Is it? For lack of NA bit patterns in NumPy it's either use a special value (like NaN) or use masked arrays. If you choose the latter, I say to you: good luck.

regularfry · on Feb 12, 2012

NaN as commonly used already has a meaning: it's the result of a calculation whose inputs were known, and the calculation is known to be undefined for those specific inputs. "Unknown" means something entirely different: that we don't know what the inputs were, but if we did they are unlikely to have been NaN.

Conflating the two concepts means you can't tell the difference given the result set. It's just a happy accident that "unknown" and NaN have identical propagation rules, but that doesn't mean that it's safe to use one in place of the other. Reading up on it, it looks like Octave and Matlab can treat NaN as "missing data", though, so I guess there's a certain "industry standard behaviour" to follow so as not to surprise users, but it's still less than ideal.

In an ideal world, we could define an explicit "missing data" quiet NaN which would have a distinct visual representation - I suspect this is doable with access to the float exponent bits, but I don't know how Python could take advantage of it.

jofer · on Feb 11, 2012

Well, masked arrays are a very good solution for the right problem (i.e. temporarily or permanently flagging data as "bad" while preserving the original data). Not to rehash the old debate, but they're quite handy when you need them.

I do agree that NaN's are a better choice for truly missing data, but I'm biased just because they use less memory. They're not a solution for non-floating point data, though.

Great job on Pandas, by the way!

atron306 · on Feb 10, 2012

Pandas + statsmodels = #rstats domination. Really like where this project is going.

grogenaut · on Feb 11, 2012

It'd be better if you lost the ragging on c#/c++/java and went positive by accentuating the great abilities of interpreted languages like python for rapid prototyping, which is what you are doing when you are iteratively improving analysis.

FYI it's fun to hear an academic ragging on "unmaintainable code".

wesm · on Feb 11, 2012

Who's the academic you're referring to (if it's me, you're misinformed)?

One of the strengths of Python is that you can use it to build critical production systems (which I've done for many years in the financial industry). You come up against a lot of people who think "Java/C++/C# are the only suitable systems languages".

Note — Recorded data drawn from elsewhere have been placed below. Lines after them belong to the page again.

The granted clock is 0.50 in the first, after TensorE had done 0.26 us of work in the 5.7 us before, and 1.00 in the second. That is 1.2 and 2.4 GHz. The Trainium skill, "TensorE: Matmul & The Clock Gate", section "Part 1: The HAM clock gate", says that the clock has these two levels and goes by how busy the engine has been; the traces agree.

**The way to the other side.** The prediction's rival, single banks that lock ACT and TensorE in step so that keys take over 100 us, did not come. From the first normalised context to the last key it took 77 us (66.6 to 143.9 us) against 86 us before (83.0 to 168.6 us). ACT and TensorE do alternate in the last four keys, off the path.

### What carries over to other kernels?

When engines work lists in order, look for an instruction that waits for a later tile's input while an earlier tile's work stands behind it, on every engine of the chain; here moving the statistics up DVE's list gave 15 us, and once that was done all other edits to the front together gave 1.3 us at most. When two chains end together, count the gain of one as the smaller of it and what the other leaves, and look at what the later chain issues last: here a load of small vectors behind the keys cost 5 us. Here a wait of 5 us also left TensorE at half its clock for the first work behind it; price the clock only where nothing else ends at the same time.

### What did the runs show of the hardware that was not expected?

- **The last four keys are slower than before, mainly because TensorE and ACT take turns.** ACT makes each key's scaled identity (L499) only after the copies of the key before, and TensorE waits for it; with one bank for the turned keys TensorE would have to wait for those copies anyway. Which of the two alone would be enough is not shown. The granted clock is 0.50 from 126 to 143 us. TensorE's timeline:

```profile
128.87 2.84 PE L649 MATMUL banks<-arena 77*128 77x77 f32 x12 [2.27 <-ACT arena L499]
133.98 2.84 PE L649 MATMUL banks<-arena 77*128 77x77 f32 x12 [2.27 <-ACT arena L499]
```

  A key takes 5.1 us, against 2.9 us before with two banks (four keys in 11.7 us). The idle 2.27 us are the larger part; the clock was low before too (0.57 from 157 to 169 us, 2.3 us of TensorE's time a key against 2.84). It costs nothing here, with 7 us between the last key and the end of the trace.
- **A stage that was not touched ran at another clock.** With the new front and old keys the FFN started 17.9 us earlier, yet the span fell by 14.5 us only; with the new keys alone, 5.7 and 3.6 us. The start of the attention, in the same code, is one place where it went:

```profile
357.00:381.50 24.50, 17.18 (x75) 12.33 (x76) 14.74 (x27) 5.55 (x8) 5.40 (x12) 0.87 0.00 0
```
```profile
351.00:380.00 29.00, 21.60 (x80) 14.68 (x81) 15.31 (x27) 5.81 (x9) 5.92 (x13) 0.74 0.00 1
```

grogenaut · on Feb 12, 2012

I use python at work heavily. I also equally use Java, C++, C#, Ruby, and shell scripting. I use what's good for what I'm trying to do, and I like having several choices.

I'm merely pointing out that the language bashing is not productive. The writeup should point out the positives and stop trying to turn the differences between languages into a parallel of state of American political discourse.

orp · on Feb 10, 2012

Is there anything similar to Pandas that runs on the JVM?

ogrisel · on Feb 10, 2012

Incanter: http://incanter.org/

zentrus · on Feb 11, 2012

Is there anything close to this for Ruby?